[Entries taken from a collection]

# # #

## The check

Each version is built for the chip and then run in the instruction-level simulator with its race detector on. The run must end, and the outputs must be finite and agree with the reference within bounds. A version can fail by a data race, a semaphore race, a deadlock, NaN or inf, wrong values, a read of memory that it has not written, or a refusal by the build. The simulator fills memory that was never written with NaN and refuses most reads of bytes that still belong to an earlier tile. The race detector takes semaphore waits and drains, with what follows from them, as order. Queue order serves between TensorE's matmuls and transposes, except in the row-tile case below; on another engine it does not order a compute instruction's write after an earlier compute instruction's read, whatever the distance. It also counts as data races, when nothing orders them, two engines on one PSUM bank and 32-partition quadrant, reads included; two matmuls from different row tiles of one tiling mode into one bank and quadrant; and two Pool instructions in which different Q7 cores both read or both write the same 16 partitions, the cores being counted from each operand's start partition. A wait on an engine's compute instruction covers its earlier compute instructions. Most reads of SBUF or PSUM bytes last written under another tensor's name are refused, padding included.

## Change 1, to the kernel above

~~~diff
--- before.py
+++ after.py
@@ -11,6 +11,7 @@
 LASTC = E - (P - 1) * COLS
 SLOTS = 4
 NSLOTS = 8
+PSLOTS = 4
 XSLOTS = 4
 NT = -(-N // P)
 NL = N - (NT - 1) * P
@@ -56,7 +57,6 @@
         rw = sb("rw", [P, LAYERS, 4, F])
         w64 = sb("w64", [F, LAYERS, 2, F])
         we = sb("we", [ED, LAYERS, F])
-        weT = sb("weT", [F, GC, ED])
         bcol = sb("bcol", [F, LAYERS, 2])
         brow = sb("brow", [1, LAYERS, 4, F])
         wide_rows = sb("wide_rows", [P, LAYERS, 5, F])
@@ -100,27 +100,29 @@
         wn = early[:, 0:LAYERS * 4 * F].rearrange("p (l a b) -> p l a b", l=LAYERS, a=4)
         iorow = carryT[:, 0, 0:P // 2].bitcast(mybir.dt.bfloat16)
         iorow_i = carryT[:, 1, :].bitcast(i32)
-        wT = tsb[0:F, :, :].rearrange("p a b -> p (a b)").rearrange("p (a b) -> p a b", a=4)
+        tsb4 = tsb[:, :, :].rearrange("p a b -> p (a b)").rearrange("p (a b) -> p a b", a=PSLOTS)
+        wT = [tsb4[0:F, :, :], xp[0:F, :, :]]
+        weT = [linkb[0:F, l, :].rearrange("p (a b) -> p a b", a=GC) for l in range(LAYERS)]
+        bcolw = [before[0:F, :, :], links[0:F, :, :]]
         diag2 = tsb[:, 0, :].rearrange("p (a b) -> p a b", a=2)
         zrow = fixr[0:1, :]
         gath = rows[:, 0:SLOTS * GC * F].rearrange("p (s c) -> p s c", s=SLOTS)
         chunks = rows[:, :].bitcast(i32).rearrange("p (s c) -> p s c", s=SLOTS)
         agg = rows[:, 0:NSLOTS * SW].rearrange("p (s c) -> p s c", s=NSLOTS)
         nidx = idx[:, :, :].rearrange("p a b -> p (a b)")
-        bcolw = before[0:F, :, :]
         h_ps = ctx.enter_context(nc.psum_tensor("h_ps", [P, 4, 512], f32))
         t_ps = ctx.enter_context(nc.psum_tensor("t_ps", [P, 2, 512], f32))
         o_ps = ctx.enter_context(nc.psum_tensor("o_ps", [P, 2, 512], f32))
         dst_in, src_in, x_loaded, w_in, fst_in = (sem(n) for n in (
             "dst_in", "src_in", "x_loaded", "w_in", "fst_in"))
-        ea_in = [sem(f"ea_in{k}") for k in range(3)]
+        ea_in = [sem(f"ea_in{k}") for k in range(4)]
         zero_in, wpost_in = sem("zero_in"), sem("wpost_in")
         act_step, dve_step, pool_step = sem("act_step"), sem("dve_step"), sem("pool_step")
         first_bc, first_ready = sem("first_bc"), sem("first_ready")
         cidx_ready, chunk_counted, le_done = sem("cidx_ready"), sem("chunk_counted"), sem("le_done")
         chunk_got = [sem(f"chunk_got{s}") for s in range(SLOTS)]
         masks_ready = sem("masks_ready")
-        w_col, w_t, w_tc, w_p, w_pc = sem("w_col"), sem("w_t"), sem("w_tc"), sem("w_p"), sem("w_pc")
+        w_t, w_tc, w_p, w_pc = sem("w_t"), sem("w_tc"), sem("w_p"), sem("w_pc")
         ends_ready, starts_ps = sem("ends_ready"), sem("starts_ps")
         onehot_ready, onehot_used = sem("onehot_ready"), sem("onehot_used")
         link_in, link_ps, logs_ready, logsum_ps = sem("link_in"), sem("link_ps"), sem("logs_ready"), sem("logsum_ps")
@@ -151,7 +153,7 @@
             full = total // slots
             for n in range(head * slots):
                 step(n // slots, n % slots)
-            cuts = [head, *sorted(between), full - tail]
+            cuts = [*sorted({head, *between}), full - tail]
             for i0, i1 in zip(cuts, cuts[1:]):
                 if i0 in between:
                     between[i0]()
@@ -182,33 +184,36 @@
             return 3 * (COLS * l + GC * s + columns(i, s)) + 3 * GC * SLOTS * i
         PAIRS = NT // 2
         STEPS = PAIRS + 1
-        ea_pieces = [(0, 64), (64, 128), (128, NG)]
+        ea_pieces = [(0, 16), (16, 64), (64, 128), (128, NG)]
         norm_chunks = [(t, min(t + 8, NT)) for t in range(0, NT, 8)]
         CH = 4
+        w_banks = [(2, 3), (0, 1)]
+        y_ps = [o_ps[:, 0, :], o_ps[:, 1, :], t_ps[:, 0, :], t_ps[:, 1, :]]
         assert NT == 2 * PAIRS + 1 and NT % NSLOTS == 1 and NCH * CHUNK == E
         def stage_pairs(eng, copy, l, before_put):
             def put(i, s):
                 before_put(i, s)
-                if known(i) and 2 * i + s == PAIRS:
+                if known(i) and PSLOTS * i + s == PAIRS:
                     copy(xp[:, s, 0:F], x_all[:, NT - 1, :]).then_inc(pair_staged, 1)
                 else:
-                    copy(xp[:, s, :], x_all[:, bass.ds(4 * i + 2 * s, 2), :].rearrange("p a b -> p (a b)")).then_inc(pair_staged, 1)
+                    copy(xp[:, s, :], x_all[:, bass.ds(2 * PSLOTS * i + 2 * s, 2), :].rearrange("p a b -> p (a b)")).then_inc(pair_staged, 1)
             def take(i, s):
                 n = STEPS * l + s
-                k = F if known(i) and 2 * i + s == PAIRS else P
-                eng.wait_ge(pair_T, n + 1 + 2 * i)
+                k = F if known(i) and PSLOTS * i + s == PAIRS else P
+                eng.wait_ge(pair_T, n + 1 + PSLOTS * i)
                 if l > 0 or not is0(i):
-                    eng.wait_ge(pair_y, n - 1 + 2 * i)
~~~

# # #

__PROBLEM TO SOLVE__
Reproduce, word for word, every line starting at the line that contains "F if known(i) and PSLOTS" and ending with the final line of the entries.

__ANSWER TO THIS TASK__
+                k = F if known(i) and PSLOTS * i + s == PAIRS else P
+                eng.wait_ge(pair_T, n + 1 + PSLOTS * i)
                 if l > 0 or not is0(i):
-                    eng.wait_ge(pair_y, n - 1 + 2 * i)
~~~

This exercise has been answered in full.